In April, 1976, the developer entered into a written agreement with the agency to develop the property in accordance with the urban renewal plan. However, title to the property did not pass until April 1978, and it appears from the evidence that the apartment units were not constructed on the land until 1980.

The large size of the parcel, combined with the restrictions imposed by the urban renewal plan, presents an unusually difficult appraisal. As a result, the appraisers vary substantially in their opinions and conclusions. Plaintiffs appraiser employed what he termed a cost approach and an income approach. Since only the land is under appeal, plaintiff s cost approach is in fact a market comparison approach. In utilizing this approach, the appraiser considered only the sale of the subject property, which he viewed as occurring in 1978, and the sale of the “Cornerstone” property which occurred in July 1984. He also employed an income approach in order to determine the value of the improvements and the land, but that approach resulted in an indication of a negative value for the land. Based on the limited data available to him, the appraiser concluded that the land value, as of January 1, 1981, was the same as its cost in 1978 plus some expenses which were incurred in connection with the purchase, resulting in a total value of $380,000.

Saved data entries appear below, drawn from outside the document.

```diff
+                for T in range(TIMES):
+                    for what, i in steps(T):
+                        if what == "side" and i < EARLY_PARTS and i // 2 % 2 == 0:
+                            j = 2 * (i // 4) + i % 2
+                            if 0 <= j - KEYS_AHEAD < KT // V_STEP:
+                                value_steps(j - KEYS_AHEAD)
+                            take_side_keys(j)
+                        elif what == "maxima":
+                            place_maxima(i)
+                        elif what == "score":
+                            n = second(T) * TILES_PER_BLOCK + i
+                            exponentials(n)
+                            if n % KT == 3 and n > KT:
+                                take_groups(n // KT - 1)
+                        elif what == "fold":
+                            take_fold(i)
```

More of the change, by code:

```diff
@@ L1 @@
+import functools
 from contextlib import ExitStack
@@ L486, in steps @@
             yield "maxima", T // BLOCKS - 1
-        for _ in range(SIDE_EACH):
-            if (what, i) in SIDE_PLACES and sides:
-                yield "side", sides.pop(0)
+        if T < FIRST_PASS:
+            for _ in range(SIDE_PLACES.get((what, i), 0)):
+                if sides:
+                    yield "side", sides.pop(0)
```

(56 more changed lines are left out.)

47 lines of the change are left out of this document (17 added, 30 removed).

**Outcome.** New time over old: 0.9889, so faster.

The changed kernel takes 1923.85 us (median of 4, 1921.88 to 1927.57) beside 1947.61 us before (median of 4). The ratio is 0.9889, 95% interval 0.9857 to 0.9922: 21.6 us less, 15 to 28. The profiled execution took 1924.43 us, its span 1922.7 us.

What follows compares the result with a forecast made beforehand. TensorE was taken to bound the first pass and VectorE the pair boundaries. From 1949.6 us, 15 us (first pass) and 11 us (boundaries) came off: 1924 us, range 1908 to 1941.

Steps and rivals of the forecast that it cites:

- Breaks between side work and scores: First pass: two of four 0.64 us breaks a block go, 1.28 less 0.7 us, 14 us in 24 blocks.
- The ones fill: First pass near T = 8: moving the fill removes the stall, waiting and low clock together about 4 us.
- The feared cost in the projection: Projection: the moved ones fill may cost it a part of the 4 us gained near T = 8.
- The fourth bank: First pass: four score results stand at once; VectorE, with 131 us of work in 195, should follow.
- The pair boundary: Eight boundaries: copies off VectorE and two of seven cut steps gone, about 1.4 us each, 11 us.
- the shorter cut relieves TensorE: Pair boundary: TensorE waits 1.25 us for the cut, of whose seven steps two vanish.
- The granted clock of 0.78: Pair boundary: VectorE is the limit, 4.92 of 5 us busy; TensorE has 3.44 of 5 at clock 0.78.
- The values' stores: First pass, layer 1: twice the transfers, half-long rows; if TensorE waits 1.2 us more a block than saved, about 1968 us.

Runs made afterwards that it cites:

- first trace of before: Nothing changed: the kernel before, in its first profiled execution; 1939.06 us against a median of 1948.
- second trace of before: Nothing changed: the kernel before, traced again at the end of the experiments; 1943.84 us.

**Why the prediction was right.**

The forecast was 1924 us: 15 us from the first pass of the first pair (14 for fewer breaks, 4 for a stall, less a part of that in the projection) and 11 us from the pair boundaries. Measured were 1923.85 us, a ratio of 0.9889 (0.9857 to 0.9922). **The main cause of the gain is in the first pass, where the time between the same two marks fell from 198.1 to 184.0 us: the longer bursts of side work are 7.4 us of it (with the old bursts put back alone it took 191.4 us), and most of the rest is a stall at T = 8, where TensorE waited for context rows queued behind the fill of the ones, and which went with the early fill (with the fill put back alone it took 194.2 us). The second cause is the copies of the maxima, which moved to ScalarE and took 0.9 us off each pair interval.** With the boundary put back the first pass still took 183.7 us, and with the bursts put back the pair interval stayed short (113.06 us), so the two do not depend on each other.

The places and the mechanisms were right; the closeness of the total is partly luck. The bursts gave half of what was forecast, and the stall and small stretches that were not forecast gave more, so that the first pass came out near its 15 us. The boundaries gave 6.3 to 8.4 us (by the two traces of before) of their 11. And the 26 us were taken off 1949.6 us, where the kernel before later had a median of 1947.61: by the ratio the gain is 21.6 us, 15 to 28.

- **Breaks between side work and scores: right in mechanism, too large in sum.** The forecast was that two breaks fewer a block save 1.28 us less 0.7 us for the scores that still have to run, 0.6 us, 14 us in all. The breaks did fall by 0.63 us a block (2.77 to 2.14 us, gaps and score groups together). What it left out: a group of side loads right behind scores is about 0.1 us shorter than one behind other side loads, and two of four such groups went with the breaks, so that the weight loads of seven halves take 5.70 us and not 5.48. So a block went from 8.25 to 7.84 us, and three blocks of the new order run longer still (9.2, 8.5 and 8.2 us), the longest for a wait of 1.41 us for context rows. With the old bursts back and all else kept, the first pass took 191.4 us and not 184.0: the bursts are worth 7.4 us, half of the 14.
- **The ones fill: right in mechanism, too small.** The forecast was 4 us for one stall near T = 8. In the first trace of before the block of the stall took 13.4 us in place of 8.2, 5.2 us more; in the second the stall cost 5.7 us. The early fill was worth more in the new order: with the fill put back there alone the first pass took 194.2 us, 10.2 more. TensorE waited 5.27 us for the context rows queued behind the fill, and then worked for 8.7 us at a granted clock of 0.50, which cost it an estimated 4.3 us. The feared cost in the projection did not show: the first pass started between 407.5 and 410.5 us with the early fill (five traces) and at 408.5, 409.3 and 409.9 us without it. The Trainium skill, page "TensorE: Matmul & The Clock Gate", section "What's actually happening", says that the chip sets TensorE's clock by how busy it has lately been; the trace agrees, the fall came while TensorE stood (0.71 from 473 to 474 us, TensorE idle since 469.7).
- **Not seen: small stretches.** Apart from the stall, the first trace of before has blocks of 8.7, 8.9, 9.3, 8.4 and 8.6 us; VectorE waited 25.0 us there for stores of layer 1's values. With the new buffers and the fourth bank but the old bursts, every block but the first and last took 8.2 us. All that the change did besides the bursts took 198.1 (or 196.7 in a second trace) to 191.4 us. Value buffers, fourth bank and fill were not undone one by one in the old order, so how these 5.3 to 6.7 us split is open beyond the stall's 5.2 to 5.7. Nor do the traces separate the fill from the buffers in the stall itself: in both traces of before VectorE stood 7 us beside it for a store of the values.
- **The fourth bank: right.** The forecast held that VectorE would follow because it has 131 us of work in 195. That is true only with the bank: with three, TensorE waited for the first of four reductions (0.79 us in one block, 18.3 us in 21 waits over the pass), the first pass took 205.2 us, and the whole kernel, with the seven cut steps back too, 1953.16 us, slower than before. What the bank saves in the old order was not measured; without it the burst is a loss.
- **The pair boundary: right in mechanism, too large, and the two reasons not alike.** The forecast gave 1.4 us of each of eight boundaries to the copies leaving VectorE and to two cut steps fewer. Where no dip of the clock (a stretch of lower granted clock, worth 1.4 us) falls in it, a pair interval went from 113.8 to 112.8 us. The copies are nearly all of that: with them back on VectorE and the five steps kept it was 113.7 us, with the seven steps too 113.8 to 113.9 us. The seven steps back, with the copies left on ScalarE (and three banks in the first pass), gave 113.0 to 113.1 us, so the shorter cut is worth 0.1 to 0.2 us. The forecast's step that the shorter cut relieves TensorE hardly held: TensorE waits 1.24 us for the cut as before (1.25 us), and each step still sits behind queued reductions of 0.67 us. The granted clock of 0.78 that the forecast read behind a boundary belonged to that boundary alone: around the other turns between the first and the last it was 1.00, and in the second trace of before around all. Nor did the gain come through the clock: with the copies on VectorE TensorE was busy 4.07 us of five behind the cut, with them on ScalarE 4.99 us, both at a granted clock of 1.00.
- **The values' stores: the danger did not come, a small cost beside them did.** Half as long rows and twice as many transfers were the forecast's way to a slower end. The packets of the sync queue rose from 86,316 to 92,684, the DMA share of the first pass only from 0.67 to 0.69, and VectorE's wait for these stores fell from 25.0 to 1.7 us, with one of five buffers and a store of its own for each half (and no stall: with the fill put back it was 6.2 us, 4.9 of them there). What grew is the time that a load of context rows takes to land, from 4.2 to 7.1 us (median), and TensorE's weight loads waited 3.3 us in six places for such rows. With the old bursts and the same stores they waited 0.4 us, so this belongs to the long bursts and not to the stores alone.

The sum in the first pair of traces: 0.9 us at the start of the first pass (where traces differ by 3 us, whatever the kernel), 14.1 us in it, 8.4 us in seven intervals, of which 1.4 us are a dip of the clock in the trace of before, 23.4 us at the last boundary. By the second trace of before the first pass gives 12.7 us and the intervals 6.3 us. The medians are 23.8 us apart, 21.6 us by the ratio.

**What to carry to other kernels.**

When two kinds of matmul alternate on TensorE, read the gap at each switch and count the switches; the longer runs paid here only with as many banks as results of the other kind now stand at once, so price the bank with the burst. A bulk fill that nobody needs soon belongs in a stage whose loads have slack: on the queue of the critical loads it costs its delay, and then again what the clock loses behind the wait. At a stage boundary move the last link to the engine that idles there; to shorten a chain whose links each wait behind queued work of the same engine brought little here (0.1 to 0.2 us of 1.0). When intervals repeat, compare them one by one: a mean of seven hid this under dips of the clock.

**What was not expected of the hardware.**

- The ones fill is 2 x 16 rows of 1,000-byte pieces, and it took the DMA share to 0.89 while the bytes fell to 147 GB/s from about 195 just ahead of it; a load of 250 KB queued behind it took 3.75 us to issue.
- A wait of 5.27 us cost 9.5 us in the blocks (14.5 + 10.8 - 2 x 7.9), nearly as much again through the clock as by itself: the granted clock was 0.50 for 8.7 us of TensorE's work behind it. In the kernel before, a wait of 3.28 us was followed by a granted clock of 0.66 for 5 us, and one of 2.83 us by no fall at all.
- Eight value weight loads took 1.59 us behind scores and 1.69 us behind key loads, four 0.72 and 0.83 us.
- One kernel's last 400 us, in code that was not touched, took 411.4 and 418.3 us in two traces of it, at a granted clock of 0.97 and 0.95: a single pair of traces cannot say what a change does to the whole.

Defendant’s appraiser, Mr. Gambee, also utilized the market comparison approach. However, he felt that the sale of the subject property, based on a price established in 1974, was not relevant to 1981. Also, plaintiffs other comparable sale, the “Cornerstone” (on Southwest Front) could not be considered because it occurred three years after the assessment date in question. Mr. Gambee utilized four substantially smaller sales, one occurring in 1978, one in 1980, and two in 1982. Based on his analysis of these sales, Gambee developed a cost *134 per square foot of maximum potential floor area. 2 Believing that purchasers of comparable properties are influenced by the maximum floor area ratio (FAR) allowed, Mr. Gambee concluded that the subject property would sell for $3.50 per square foot of floor area allowed. Inasmuch as the subject property has a FAR of 3:1, this means that improvements could be constructed having a floor area three times the area of the land, which is 97,334. Thus, the developer could construct an apartment on the subject land having 292,002 square feet. Based on his analysis of the comparable sales, Mr. Gambee concluded that multiplying 292,002 square feet by $3.50 per square foot resulted in a land value of $1,022,000.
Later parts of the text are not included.